#### [TASK DIRECTIONS]
The answer must be a single number: how many lines of the records below hold the word "eyeb".

DATA SUPPLIED below:

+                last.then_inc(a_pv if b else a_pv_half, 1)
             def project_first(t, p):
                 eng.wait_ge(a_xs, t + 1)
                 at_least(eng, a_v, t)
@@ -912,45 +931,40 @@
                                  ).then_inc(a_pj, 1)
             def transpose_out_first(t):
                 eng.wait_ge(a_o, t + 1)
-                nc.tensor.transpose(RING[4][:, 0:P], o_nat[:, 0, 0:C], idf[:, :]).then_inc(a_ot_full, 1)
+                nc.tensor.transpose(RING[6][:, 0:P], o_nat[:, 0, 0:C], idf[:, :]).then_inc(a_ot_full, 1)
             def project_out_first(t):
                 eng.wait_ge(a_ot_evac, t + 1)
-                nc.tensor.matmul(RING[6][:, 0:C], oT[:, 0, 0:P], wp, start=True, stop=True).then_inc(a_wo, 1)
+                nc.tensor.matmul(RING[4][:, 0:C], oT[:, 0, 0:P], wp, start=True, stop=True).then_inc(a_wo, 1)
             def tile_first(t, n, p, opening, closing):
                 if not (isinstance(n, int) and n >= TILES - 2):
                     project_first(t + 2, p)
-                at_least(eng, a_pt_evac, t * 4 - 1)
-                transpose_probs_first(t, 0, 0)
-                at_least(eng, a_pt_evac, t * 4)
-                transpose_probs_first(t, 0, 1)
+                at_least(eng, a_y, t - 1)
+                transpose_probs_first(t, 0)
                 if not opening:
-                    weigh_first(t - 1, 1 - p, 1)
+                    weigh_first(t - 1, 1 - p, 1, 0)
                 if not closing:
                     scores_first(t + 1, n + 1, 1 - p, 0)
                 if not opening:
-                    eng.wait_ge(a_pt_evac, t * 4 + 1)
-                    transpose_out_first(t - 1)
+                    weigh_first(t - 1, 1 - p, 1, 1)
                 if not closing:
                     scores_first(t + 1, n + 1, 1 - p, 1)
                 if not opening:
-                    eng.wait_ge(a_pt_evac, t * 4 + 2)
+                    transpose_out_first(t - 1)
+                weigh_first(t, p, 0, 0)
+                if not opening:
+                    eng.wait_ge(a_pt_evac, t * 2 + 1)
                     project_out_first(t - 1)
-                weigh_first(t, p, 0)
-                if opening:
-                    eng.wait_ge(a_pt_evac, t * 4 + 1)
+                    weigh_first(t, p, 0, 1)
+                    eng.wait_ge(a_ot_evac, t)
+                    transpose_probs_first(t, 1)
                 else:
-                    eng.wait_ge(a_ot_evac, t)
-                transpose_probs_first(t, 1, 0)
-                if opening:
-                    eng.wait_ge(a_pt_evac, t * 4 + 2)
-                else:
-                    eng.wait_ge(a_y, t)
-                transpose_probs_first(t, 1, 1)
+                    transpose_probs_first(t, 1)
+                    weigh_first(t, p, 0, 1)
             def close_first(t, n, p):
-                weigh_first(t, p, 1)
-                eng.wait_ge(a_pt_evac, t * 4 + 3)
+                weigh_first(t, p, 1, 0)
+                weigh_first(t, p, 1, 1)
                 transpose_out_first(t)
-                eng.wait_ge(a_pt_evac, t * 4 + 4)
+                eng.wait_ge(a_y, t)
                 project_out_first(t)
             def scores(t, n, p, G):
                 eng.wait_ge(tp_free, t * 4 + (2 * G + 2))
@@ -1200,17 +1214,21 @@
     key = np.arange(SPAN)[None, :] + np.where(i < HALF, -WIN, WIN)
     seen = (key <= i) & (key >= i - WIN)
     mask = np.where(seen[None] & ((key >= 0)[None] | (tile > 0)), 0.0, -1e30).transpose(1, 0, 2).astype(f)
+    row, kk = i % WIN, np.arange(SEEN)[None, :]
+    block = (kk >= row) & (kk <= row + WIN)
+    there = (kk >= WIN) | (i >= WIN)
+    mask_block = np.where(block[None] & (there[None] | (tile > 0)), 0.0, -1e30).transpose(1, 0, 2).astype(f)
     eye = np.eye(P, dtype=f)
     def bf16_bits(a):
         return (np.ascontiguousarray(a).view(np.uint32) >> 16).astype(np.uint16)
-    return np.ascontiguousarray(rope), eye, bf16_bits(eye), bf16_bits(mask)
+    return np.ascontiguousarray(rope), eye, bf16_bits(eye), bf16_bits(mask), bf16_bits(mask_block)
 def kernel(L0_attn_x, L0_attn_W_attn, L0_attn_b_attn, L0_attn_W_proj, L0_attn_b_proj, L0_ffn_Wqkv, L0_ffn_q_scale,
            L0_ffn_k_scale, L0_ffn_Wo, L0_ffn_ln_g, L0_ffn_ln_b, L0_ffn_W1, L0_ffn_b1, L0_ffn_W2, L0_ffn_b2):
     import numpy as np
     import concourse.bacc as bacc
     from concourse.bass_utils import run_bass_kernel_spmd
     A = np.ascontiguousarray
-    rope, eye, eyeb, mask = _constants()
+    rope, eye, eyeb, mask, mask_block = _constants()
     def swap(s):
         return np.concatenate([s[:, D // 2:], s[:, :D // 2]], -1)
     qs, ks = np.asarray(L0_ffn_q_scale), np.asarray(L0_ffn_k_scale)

End of DATA SUPPLIED.

#### [OUTPUT OF THE TASK]
2